Turnusy rehabilitacyjne są dla mnnie bardzo wskazane i jednocześnie potrzebne. Po każdym pobycie odczuwam zmianę, która sprawia ze staję się bardziej silniejsza i gotowa do jeszcze większej pracy nad usprawnianiem swojego ciała.
W ośrodku poznałam wielu ciekawych i miłych ludzi, którzy też zmagają się z chorobami i nie poddają się.
Pozdrawiam Wszystkich uczesników turnusu – mam nadzieję że jeszcze się spotkamy.

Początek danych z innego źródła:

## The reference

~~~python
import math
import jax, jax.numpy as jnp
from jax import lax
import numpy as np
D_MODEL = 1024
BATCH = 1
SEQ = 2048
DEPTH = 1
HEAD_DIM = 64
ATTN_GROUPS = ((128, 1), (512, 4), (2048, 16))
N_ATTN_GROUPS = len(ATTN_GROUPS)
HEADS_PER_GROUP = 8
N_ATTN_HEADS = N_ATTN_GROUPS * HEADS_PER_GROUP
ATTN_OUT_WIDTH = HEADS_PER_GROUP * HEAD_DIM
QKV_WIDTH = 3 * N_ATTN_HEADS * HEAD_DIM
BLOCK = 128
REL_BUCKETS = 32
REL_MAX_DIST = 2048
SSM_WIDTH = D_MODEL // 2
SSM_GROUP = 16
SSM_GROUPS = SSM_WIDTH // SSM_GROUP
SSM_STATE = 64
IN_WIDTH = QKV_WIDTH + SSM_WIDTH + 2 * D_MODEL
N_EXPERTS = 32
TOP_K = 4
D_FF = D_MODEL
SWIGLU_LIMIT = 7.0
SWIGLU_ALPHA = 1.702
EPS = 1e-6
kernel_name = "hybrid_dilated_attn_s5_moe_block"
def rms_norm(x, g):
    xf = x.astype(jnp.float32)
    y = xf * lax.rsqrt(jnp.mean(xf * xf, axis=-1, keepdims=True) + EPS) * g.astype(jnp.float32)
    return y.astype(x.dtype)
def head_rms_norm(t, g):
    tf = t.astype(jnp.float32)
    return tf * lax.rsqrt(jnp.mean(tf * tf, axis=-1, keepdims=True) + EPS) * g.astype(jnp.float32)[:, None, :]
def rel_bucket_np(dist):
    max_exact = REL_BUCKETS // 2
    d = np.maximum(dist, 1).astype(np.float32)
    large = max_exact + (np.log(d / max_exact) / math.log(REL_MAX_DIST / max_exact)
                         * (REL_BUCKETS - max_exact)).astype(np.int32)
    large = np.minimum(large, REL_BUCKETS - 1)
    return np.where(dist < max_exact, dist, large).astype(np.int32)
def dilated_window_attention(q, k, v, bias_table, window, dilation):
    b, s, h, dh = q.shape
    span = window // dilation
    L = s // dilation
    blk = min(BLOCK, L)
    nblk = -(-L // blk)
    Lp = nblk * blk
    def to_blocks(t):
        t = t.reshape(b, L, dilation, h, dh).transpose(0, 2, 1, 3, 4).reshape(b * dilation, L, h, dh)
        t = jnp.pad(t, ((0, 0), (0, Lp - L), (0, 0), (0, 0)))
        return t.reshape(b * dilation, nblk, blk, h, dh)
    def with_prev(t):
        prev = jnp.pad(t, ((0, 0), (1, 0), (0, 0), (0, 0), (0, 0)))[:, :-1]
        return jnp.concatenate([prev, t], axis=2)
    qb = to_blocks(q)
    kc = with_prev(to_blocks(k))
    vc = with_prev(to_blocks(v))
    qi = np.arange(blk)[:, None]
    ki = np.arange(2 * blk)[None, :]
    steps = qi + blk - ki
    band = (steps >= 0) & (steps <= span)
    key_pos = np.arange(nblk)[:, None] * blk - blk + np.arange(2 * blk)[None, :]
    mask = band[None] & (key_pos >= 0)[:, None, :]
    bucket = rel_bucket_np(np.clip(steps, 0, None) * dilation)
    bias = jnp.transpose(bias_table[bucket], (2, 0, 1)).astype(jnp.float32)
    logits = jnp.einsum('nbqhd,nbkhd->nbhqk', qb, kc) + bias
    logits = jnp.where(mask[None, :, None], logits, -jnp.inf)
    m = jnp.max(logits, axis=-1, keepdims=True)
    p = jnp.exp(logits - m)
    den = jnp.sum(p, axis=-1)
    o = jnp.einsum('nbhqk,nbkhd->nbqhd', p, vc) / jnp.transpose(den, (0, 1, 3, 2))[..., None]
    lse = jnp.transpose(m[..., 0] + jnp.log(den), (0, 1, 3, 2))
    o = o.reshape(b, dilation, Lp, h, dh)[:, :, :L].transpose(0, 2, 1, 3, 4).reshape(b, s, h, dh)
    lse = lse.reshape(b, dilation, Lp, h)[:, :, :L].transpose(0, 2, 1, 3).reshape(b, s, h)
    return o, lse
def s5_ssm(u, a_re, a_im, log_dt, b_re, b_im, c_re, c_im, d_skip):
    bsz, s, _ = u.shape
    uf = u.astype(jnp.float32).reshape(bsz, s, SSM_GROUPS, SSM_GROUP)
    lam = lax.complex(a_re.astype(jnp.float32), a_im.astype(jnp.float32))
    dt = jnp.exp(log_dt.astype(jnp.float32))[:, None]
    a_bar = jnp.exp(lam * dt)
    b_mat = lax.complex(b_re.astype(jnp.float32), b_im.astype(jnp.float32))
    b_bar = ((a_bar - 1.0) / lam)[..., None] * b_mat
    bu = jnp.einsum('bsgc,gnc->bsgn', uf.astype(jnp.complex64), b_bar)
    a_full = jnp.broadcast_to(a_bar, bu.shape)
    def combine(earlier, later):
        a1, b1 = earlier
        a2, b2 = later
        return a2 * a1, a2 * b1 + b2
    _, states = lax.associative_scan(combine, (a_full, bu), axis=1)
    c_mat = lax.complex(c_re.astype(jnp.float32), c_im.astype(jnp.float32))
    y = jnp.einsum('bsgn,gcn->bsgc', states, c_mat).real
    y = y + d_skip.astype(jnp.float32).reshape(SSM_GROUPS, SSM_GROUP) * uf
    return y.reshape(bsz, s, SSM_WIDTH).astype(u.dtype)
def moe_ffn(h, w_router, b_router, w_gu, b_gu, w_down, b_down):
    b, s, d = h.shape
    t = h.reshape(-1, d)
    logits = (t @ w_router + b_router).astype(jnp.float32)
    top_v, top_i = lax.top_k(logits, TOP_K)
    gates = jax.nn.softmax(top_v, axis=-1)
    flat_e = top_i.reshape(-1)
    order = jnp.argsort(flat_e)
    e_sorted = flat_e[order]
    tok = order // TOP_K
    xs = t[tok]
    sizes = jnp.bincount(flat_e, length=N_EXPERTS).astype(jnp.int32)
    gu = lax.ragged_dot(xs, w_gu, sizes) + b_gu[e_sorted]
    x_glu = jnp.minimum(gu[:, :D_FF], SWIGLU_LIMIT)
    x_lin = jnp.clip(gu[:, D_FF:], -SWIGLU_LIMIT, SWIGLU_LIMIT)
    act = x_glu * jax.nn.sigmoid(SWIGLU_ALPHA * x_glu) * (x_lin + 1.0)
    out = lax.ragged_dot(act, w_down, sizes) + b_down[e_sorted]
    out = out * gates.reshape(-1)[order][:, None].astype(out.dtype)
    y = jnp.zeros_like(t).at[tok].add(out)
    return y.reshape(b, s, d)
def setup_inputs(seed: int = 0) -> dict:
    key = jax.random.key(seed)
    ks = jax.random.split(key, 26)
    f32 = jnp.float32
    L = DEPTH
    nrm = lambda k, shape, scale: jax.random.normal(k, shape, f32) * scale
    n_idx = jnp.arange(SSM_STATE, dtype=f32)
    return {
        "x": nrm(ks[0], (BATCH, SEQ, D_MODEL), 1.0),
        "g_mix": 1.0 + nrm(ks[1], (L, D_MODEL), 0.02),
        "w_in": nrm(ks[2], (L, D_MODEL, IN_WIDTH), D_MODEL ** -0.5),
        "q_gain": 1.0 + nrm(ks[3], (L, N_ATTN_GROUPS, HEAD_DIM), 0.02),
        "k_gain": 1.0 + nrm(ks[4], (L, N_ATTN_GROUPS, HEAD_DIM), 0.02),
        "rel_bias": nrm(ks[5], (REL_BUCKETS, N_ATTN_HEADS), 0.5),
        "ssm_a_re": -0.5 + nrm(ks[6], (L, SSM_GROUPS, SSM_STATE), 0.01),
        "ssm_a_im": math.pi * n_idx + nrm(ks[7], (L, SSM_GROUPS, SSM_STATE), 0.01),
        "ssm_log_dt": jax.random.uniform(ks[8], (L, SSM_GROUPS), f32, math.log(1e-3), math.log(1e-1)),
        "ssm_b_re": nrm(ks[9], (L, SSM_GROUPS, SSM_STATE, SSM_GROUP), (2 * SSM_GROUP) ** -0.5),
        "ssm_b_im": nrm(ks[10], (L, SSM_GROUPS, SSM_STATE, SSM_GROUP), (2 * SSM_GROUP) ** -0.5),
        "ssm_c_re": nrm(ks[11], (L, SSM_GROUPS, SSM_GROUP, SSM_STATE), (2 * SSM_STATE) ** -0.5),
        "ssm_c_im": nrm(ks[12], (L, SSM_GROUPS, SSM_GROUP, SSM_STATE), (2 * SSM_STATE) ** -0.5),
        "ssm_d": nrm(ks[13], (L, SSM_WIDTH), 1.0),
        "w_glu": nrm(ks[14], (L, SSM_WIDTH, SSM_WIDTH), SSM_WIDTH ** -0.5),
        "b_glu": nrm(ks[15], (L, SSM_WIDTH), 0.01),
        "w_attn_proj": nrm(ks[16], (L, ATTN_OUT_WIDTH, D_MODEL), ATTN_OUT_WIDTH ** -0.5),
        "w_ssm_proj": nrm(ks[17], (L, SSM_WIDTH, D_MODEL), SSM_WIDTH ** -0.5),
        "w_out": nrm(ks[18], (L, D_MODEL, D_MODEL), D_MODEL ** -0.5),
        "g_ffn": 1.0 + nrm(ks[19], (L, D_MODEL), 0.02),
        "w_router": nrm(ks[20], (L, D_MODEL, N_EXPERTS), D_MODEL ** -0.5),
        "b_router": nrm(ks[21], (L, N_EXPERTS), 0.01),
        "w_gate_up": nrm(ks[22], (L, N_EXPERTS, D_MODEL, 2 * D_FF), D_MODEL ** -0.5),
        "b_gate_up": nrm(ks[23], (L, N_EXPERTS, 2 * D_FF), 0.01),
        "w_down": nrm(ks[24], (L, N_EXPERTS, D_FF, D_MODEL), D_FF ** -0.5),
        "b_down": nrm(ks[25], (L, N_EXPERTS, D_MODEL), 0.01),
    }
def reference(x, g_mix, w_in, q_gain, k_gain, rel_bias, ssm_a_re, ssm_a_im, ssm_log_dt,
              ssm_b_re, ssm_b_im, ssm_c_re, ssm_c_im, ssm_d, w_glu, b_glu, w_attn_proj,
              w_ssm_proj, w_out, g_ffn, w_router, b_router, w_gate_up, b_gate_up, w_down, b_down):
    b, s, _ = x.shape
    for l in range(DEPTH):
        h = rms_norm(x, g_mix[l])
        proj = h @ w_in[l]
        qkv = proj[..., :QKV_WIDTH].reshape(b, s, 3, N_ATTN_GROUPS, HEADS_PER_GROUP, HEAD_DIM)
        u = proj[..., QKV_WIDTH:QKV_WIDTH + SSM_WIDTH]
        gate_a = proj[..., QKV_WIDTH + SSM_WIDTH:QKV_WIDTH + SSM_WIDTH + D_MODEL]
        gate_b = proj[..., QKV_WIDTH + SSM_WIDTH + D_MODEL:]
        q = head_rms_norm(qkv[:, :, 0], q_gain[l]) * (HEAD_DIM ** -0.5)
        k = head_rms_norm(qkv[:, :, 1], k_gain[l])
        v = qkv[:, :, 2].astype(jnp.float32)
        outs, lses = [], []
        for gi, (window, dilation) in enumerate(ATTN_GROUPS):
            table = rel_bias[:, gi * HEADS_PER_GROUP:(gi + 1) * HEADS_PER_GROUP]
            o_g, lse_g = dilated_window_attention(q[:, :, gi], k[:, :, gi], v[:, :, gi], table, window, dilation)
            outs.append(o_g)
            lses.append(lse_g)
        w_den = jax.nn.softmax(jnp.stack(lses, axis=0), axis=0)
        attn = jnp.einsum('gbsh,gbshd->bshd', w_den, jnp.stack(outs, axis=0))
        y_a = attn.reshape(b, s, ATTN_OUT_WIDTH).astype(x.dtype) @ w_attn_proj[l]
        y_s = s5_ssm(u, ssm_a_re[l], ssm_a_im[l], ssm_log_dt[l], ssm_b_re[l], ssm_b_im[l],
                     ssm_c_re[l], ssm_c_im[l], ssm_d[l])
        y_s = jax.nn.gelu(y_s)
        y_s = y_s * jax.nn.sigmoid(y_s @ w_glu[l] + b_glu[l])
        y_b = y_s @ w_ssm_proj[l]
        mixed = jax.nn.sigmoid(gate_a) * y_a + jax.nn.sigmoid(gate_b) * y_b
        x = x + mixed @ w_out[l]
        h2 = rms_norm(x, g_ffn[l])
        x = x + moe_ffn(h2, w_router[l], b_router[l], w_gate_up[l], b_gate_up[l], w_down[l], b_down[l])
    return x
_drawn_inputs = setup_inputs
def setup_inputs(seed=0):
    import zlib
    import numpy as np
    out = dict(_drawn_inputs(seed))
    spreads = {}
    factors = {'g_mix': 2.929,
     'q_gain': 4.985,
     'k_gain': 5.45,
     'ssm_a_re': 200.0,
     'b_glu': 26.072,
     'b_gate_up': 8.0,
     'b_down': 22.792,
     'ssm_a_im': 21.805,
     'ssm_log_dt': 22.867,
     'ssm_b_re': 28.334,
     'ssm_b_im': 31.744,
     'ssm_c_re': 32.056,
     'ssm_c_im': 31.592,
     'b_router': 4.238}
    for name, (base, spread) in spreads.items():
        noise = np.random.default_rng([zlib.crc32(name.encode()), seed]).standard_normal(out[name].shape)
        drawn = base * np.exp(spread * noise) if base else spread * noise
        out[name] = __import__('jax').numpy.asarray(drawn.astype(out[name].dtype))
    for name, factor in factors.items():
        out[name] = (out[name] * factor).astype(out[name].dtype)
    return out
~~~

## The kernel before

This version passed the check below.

Dziękuję za pomoc osobom, którzy wspierają mnie i przyczyniają się do moich wyjazdów na turnusy. Na dzień dzisiejszy żaden ośrodek refundowany przez NFOZ nie chce mnie przyjąć – gdyż wymagam opieki całodobowej (chociaż ośrodki w Stargardzie i Bydgoszczy przyjęły mnie bez problemu). Jedynym miejscem, w którym przyjmują takie osoby jak ja, jest Borne Sulinowo. Niestety jest to turnus, za który muszę płacić 100% kosztów pobytu – ponieważ są tam przyjmowane osoby chore na stwardnienie rozsiane. Rehabilitacja w tym ośrodku jest na bardzo dobrym poziomie, opieka pielęgniarska i medyczna fachowa /bardzo miły personel /.
Pozdrawiam bardzo mile i serdecznie.